Stock Cultivation

Several liquid media have been developed for the optimal cultivation of duckweeds at high growth rates (see page on growth medium). For long-term cultivation of stocks such high growth rates are not desired because aliquots of the cultures would have to be transferred into fresh nutrient medium between every two weeks to perhaps two months, depending on clone and species. Cultivation of stocks thus means, at first, to reduce the rate of growth. 

The first measure is to reduce the temperature. The optimal growth rates are measured under standardized temperature, at 25°C. For stock cultivation we reduce the temperature to 18°C. All the duckweed species can deal with this temperature, of course with a dramatically reduced growth rate. Even 15°C is possible. The late Elias Landolt mentioned that clones collected from tropical climates cannot tolerate 5°C for a longer time.

The next important environmental factor is the light intensity. The light intensity is reduced from 100 µmol m^-2 s^-1 continuous white light (standardized for optimal growth rate) to ca. 30 µmol m^-2 s^-1. We observed that duckweeds are able to deal with low light intensity only when the temperature is also reduced. At 25°C several species (e.g. from the genus Wolffiella) die at such low light intensities. This light intensity seems to be close to the photon compensation point, i.e., the light intensity where the rate of photosynthesis exactly matches the rate of cellular respiration. 

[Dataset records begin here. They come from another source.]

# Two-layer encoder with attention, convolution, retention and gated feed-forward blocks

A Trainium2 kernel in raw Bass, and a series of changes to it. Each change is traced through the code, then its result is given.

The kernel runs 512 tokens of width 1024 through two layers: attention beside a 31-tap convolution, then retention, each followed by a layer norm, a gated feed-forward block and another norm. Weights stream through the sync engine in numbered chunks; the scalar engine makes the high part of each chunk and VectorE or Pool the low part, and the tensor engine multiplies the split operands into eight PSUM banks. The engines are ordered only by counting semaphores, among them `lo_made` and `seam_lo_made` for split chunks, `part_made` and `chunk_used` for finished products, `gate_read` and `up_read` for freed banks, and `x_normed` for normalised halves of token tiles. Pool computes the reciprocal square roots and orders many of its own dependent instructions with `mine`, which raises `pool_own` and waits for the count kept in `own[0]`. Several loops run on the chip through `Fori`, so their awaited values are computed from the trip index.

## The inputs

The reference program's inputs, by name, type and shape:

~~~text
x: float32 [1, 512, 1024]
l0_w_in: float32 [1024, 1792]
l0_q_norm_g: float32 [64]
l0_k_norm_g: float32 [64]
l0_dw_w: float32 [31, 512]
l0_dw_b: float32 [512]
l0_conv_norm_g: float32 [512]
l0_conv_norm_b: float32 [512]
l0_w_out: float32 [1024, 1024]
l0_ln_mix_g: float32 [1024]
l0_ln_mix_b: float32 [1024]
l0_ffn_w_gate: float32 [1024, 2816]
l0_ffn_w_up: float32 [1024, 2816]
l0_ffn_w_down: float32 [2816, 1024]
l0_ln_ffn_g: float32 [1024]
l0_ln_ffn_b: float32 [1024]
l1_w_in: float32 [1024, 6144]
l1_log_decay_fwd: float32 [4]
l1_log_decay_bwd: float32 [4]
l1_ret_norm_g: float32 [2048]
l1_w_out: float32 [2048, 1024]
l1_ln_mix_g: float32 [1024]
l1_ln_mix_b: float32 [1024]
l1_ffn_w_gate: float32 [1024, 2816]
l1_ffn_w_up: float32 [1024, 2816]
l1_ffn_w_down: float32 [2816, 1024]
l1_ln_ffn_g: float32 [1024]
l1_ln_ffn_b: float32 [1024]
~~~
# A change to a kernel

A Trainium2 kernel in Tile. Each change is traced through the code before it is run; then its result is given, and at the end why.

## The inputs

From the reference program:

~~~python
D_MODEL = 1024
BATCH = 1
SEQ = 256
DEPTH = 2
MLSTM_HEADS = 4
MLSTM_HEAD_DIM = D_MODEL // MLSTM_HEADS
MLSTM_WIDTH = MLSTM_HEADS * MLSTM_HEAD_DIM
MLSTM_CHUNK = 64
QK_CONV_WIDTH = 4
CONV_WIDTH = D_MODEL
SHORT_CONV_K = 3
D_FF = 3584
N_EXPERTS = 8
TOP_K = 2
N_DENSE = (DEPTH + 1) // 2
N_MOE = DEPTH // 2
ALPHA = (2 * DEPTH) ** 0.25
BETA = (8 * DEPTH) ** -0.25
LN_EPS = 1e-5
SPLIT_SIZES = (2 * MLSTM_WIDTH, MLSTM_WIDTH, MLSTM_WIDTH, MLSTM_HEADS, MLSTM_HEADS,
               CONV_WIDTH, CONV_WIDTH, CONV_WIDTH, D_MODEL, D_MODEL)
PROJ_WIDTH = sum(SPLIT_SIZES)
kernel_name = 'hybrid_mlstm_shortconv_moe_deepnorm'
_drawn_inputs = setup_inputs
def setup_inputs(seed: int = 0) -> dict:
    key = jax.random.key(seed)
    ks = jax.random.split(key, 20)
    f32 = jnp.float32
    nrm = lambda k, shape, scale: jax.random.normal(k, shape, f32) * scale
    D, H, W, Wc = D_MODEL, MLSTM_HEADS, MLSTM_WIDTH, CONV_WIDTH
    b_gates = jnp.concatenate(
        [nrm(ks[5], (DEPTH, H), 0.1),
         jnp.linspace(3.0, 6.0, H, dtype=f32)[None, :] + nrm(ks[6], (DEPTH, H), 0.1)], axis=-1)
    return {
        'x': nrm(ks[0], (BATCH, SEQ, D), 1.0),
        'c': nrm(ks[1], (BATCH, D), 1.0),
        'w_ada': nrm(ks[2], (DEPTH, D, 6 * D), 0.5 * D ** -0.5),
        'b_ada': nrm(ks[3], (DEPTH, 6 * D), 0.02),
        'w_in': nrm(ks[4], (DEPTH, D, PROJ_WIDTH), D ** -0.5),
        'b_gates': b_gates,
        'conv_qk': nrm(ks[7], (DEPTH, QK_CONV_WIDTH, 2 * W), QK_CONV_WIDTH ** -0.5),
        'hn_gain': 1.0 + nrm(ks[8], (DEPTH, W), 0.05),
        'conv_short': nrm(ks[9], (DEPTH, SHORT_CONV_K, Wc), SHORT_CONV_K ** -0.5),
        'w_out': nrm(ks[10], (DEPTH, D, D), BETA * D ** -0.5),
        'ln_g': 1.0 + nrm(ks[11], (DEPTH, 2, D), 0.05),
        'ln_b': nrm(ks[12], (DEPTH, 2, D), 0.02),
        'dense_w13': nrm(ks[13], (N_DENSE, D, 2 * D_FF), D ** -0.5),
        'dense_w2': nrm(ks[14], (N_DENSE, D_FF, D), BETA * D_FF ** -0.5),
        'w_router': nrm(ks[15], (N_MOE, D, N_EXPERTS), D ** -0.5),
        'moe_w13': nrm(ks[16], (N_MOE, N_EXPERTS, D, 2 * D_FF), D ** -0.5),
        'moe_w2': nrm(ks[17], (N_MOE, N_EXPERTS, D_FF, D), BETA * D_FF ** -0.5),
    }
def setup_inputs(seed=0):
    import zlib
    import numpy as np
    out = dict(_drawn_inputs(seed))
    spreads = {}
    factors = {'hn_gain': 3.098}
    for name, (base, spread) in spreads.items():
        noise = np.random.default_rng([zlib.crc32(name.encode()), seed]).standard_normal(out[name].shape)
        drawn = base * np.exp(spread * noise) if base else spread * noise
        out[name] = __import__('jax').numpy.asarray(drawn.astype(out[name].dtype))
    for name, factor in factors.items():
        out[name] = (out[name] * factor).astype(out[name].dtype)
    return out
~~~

It is also very useful to reduce the water availability. This can be done by replacing the liquid medium by an Agar-based medium. Instead of Agar also a kind of synthetic Agar, GELRITE, can be used. These semisolid media have to be prepared with a defined nutrient medium to supply the macro- and micro-nutrients to the plants. We normally use N-medium. The concentration of KH₂PO₄ is increased to 1 mM. At the low concentration used in liquid medium (e.g. 60 µM), the survival of plants on Agar would be for a very short duration. However, also other media are possible. Often MS-medium is used because this medium is commercially available as a ready-to-use mixture. Solid Agar is added to the nutrient medium, normally at a concentration of 0.9 %. For sensitive clones, addition of as low as 0.7 % Agar is possible. Gelrite is used at a concentration of ca. 0.45 %. Normally one litre Agar suspension is prepared, heated in a microwave oven to 80°C, and 50 – 75 ml of it is poured into each of the 100 ml-Erlenmeyer flasks secured with cotton wool stoppers. The flasks are then autoclaved. It is indeed a very large amount of Agar in each flask having the advantage that the life time of stock cultures is very long, ca. 4 to 5 or even 6 months. In other stock collections standard glass test tubes are used, filled with 5 ml Agar medium and also closed with cotton wool stoppers. Alternatively, sterile plastic Petri dishes could be used. The diameter of the Petri dishes might be 9 cm (standard quality, very cheap) or much smaller, down to a diameter of 3 cm in order to spare medium and space. In these cases, the Agar medium is first autoclaved, normally in 1 L flasks, and then poured into sterile Petri dishes in a laminar flow box. After inoculating the plants, the Petri dishes are closed by parafilm to prevent faster rate of drying of the Agar layer. 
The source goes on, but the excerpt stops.